The U.K.’s shock election result sent gold rallying, but only for British investors, while in the rest of the world, prices barely moved, Bloomberg reports.
Gold priced in sterling rose as much as 2.2 percent to 1,007.52 pounds an ounce, a seven-week high. The move was driven by the pound, which sank after Prime Minister Theresa May failed to win an overall majority.
In dollars, gold retreated 0.4 percent to $1,273.37 an ounce as the dollar strengthened. Bullion is set for the first weekly loss in a month, sliding 0.5 percent.

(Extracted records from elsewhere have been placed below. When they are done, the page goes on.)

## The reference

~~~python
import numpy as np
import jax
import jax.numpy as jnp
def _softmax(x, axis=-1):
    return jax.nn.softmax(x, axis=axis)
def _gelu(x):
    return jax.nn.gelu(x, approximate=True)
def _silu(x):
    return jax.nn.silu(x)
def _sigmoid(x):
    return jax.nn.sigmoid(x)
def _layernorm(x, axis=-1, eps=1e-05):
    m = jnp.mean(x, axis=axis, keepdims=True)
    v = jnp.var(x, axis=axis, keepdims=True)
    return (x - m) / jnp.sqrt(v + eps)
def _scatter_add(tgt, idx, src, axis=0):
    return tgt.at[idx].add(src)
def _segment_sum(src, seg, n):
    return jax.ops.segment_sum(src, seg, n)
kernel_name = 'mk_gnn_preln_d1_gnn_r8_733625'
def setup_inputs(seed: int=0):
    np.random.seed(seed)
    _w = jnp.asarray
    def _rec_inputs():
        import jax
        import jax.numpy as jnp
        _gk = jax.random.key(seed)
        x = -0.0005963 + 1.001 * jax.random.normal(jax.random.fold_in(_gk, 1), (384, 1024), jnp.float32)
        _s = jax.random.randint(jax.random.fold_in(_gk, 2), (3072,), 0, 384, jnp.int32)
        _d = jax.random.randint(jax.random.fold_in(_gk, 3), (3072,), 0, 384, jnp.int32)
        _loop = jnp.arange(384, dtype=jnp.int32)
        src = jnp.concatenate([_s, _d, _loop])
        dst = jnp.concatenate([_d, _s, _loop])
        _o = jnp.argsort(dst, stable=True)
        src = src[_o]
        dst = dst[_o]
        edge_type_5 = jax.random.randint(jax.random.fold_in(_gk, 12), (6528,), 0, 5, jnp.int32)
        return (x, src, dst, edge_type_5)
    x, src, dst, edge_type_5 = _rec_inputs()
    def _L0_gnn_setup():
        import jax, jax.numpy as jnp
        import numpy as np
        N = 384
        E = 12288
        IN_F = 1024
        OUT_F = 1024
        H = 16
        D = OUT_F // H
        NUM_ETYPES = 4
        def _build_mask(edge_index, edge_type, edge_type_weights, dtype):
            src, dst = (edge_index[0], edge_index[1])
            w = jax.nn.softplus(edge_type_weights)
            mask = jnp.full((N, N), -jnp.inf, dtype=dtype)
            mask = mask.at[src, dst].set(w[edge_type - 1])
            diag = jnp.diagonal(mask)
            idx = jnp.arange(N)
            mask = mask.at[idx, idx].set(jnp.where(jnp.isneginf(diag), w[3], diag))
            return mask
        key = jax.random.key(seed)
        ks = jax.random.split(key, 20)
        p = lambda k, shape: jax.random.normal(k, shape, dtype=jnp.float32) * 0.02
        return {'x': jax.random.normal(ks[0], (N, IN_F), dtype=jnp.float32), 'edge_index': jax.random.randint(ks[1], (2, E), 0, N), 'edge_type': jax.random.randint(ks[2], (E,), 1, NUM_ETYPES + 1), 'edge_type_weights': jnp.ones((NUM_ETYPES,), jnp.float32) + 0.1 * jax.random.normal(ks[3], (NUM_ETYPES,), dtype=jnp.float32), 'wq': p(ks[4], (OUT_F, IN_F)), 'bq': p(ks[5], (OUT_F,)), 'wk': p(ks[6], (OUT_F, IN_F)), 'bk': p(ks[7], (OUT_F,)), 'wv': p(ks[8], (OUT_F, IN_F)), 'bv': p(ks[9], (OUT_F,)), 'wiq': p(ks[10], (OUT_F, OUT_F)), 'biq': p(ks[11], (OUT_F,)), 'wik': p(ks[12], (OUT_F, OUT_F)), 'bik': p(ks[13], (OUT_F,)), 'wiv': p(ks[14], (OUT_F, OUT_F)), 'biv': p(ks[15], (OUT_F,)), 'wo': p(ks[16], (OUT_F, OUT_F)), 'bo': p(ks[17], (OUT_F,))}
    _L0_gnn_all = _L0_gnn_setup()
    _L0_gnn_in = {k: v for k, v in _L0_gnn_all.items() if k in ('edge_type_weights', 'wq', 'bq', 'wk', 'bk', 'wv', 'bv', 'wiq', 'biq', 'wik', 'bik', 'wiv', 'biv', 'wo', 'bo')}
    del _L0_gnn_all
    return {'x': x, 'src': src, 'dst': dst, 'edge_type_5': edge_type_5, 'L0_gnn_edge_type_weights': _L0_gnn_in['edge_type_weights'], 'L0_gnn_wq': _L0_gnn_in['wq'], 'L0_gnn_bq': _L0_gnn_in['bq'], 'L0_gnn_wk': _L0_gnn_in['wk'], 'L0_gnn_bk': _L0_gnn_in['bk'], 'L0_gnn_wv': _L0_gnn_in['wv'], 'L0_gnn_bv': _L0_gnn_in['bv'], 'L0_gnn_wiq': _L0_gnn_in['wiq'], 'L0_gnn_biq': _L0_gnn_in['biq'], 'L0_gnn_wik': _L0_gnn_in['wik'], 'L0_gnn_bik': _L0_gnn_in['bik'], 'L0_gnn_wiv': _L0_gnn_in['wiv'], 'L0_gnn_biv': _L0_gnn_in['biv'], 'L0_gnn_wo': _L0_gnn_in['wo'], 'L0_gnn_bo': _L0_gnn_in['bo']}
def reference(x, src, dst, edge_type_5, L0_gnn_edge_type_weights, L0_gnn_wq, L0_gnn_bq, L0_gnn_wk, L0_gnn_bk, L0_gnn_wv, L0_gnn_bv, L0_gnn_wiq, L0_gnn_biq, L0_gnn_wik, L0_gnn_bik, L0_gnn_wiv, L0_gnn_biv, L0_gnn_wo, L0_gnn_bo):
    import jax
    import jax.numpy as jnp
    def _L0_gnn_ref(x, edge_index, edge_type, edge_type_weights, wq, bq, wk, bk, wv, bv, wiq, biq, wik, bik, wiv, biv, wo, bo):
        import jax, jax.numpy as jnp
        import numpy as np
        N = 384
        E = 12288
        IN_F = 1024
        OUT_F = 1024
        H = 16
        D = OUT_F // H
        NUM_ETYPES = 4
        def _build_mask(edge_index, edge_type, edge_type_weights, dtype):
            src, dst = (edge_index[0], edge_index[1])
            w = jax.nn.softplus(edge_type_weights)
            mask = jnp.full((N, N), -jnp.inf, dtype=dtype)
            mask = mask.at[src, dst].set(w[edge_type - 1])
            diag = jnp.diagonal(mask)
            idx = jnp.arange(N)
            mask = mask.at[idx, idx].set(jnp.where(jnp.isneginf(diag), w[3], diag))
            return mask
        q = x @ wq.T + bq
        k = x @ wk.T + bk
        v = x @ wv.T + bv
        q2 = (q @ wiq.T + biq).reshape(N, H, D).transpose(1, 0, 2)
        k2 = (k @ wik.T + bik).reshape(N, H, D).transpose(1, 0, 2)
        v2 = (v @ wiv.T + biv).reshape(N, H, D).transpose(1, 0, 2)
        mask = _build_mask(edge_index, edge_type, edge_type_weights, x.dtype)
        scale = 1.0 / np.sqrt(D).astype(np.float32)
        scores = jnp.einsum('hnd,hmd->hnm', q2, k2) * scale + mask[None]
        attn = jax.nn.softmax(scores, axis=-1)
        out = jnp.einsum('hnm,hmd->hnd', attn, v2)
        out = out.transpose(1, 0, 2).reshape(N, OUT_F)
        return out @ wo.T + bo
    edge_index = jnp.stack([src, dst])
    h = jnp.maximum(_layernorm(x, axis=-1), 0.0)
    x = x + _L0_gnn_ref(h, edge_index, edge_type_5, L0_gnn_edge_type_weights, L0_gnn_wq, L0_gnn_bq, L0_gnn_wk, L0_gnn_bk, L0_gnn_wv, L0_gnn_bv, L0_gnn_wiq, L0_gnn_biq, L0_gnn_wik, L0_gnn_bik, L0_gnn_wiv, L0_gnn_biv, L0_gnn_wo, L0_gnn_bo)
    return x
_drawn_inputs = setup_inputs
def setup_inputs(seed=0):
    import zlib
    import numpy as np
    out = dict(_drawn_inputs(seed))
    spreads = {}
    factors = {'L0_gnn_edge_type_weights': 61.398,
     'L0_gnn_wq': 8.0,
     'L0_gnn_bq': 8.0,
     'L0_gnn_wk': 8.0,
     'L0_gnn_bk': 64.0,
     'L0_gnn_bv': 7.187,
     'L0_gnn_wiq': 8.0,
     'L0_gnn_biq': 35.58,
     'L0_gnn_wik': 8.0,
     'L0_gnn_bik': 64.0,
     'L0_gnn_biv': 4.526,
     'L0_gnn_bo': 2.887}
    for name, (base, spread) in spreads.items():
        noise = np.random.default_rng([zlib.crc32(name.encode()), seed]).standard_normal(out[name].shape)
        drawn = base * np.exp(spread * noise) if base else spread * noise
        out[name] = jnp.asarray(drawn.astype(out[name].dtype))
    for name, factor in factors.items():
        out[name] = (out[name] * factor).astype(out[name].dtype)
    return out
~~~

“The political situation is anything but strong and stable,” said Jonathan Butler, a precious metals strategist at Mitsubishi Corp. in London. “There is quite a bit of potential for support for gold, certainly in sterling and possibly also in dollars, in the near term.”
Some investors took advantage of higher prices for sterling-priced gold to sell positions, according to BullionVault, a London-based online trading platform.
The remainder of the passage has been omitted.